DH: January 25 is the formal announcement and reading of the new “Screen at 23” resolution in Massachusetts, which will be the third state (after Hawaii and California) to support screening Asian Americans at a body mass index of 23. Approximately thirty state senators and house members sponsored this joint resolution, so thankfully this issue is getting needed recognition.

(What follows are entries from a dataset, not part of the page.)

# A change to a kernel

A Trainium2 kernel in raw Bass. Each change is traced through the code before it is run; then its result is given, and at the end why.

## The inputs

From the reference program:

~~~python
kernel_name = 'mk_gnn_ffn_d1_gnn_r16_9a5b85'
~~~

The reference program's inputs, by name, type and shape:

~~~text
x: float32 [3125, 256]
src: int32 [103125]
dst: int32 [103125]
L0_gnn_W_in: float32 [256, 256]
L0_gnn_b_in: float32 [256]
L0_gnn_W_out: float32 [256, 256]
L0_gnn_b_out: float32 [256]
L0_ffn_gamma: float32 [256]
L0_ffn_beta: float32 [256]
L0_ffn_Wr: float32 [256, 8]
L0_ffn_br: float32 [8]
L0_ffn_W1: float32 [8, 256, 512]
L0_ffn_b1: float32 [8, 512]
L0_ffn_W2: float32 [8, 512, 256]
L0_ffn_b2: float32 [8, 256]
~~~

SoD: How does this resolution help?
DH: These resolutions don’t provide funding for any mandated actions. What they are able to provide is awareness among the legislature for future actions—a precedent if you will—and a baseline of support for screening throughout their public health departments and systems. Also, through these processes we’ve built relationships with the legislators and in the case of Massachusetts with the Department of Public Health (DPH) itself. We’re hoping that future bills will be able to pass based on the Screen at 23 resolutions, and that in the short term we can help the DPH get the word out. Outside the legislature, in each of these states we have worked with community organizations and ADA chapters who’ve conducted health fairs with diabetes screenings, created online PSAs, and materials for patients.
SoD: How will Screen at 23 improve the health of the Asian American community?
DH: If you don’t know your diabetes status then you don’t get treated, and untreated diabetes can lead to vision loss, foot amputation, kidney failure, etc. It can lead to fatal consequences, so getting diagnosed is critical. If every Asian American who walks into a doctor’s office or clinic with a BMI of 23 or greater is recognized as having one risk factor for diabetes, that will lead to more diagnoses. Then medication and a lifestyle intervention program can be started and they can lead a very healthy life even with diabetes. If they are screened and seen as prediabetic (at increased risk for developing diabetes), the intervention can take place and diabetes avoided altogether. Also, cardiovascular disease and other dangerous conditions are exacerbated by diabetes, so getting screened, diagnosed, and beginning that early intervention can have great preventive benefits there, too.